1 research outputs found
Magnetic Patterning by Electron Beam-Assisted Carbon Lithography
We
report on the proof of principle of a scalable method for writing
the magnetic state by electron-stimulated molecular dissociative adsorption
on ultrathin Co on Re(0001). Intense microfocused low-energy electron
beams are used to promote the formation of surface carbides and graphitic
carbon through the fragmentation of carbon monoxide. Upon annealing
at the CO desorption temperature, carbon persists in the irradiated
areas, whereas the clean surface is recovered elsewhere, giving origin
to chemical patterns with nanometer-sharp edges.
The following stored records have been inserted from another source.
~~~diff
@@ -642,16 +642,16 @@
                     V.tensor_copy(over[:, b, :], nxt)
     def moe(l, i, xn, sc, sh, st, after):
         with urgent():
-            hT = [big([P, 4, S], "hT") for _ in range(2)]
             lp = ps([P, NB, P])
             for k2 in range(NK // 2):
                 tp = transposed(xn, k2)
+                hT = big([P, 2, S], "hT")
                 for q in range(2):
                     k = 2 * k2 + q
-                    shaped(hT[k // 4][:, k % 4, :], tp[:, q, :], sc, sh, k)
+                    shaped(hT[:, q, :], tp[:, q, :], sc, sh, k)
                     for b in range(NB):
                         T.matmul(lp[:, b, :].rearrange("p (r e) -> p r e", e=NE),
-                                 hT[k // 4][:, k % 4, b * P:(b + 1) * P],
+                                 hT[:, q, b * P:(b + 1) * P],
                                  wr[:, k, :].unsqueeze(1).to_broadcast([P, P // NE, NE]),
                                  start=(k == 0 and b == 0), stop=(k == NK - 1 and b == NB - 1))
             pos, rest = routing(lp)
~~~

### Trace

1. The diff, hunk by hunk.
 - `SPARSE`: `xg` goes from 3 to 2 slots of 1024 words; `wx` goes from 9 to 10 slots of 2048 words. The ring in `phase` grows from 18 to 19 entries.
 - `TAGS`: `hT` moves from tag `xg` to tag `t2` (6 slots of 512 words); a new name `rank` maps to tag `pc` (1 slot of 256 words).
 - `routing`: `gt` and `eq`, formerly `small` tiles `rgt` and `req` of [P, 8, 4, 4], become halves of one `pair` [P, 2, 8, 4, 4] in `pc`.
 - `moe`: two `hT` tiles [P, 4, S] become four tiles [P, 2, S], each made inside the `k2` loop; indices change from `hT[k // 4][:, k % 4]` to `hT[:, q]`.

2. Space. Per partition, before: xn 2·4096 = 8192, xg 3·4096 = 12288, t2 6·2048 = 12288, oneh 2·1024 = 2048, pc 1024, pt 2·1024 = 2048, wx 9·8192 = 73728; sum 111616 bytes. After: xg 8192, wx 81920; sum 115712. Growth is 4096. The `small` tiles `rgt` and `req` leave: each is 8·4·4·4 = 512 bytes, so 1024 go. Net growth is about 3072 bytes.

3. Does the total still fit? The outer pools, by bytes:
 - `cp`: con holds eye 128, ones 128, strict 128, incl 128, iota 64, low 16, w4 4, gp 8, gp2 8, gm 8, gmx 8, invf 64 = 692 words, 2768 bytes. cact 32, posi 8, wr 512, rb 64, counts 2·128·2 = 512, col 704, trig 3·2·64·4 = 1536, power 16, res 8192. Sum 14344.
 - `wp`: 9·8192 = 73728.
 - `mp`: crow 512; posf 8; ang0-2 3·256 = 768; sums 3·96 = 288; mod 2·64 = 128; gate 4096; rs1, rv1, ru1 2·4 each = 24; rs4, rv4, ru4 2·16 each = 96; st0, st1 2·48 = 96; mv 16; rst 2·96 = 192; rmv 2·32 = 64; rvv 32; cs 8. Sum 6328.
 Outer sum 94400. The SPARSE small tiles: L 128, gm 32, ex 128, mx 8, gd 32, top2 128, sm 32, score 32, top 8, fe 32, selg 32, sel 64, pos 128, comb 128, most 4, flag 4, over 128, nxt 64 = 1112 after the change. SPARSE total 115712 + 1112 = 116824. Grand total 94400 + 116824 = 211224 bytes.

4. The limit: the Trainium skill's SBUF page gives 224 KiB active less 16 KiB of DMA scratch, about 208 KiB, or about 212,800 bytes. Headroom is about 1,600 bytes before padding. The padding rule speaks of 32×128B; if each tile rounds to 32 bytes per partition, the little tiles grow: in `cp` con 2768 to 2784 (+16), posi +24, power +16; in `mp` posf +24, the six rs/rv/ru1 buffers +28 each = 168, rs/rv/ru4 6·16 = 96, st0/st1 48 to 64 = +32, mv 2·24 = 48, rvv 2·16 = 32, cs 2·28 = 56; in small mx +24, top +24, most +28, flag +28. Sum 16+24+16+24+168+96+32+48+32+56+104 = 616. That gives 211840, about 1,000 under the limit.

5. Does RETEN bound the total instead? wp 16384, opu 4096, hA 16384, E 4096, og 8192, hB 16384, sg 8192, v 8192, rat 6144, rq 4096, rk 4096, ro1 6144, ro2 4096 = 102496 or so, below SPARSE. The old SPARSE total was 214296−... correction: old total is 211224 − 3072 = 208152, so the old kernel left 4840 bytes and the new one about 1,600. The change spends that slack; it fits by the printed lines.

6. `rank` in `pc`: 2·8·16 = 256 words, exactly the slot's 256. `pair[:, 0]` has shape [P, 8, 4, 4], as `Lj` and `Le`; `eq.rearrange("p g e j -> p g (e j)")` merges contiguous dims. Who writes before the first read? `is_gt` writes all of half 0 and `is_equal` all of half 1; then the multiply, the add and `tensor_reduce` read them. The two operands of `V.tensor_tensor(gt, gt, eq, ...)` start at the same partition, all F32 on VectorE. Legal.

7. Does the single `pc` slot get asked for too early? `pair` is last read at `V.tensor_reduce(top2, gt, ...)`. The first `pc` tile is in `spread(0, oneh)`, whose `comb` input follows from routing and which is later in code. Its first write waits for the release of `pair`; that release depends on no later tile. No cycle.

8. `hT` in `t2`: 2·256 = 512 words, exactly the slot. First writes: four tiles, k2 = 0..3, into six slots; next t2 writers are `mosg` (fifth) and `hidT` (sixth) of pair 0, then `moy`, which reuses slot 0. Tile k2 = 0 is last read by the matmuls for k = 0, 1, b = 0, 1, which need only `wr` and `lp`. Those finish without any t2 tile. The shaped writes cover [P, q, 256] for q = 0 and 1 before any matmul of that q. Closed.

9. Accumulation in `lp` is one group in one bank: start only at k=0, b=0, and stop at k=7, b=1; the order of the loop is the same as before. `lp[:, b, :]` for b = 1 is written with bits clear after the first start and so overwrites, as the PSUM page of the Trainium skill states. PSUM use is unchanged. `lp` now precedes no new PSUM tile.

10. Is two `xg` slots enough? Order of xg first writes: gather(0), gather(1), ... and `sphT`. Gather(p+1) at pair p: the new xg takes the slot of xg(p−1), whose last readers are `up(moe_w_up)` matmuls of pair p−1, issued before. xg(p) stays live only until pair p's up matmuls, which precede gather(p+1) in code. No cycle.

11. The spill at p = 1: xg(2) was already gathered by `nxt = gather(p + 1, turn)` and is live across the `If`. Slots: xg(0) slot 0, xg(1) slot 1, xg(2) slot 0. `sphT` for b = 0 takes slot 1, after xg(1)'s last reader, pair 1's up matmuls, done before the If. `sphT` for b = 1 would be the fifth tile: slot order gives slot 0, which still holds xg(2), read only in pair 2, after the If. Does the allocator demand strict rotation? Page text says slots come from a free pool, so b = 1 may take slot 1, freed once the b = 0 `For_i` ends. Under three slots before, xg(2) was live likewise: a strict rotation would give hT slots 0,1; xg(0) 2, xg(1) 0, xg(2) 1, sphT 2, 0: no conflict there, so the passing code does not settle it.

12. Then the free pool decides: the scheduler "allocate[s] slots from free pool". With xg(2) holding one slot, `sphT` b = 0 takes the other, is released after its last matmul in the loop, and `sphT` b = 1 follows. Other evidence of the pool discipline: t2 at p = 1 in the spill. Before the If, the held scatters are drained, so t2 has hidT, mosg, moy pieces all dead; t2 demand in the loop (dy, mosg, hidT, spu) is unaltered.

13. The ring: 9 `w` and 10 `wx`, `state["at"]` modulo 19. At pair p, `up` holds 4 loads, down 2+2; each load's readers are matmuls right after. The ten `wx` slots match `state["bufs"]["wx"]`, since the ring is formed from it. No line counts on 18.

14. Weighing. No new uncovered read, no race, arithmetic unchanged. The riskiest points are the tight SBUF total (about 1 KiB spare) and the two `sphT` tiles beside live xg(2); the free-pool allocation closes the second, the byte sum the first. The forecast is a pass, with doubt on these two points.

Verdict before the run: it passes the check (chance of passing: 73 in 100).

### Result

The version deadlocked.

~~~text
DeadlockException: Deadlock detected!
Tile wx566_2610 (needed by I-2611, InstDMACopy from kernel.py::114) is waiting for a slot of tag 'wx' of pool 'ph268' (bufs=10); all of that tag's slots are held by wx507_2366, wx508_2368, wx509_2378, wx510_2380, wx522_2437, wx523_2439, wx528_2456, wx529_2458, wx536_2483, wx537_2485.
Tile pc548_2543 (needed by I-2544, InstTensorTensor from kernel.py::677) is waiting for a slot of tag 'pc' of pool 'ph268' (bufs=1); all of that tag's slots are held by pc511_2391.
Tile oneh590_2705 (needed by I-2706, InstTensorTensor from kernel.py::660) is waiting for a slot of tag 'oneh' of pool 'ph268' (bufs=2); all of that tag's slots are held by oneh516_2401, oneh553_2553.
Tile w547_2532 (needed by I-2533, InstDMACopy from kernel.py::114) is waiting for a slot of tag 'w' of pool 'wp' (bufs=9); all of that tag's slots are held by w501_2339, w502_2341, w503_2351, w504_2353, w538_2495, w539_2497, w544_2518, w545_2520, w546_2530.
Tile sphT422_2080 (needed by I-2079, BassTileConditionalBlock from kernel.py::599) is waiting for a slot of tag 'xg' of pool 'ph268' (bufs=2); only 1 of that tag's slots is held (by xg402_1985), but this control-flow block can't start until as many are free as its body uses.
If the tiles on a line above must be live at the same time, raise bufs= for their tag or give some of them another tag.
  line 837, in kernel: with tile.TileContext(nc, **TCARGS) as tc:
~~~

The accumulation
of carbon is found to induce an in-plane to out-of-plane spin reorientation
transition in Co, manifested by the appearance of striped magnetic
domains. Irradiation at doses in excess of 1000 L of CO followed by
ultrahigh vacuum annealing at 380 °C determines the formation
of a graphitic overlayer in the irradiated areas, under which Co exhibits
out-of-plane magnetic anisotropy. Domains with opposite magnetization
are separated here by chiral Neél walls. Our fabrication protocol
adds lateral control to spin reorientation transitions, permitting
to tune the magnetic anisotropy within arbitrary regions of mesoscopic
size. We envisage applications in the nano-engineering of graphene-spaced
stacks exhibiting the desired magnetic state and properties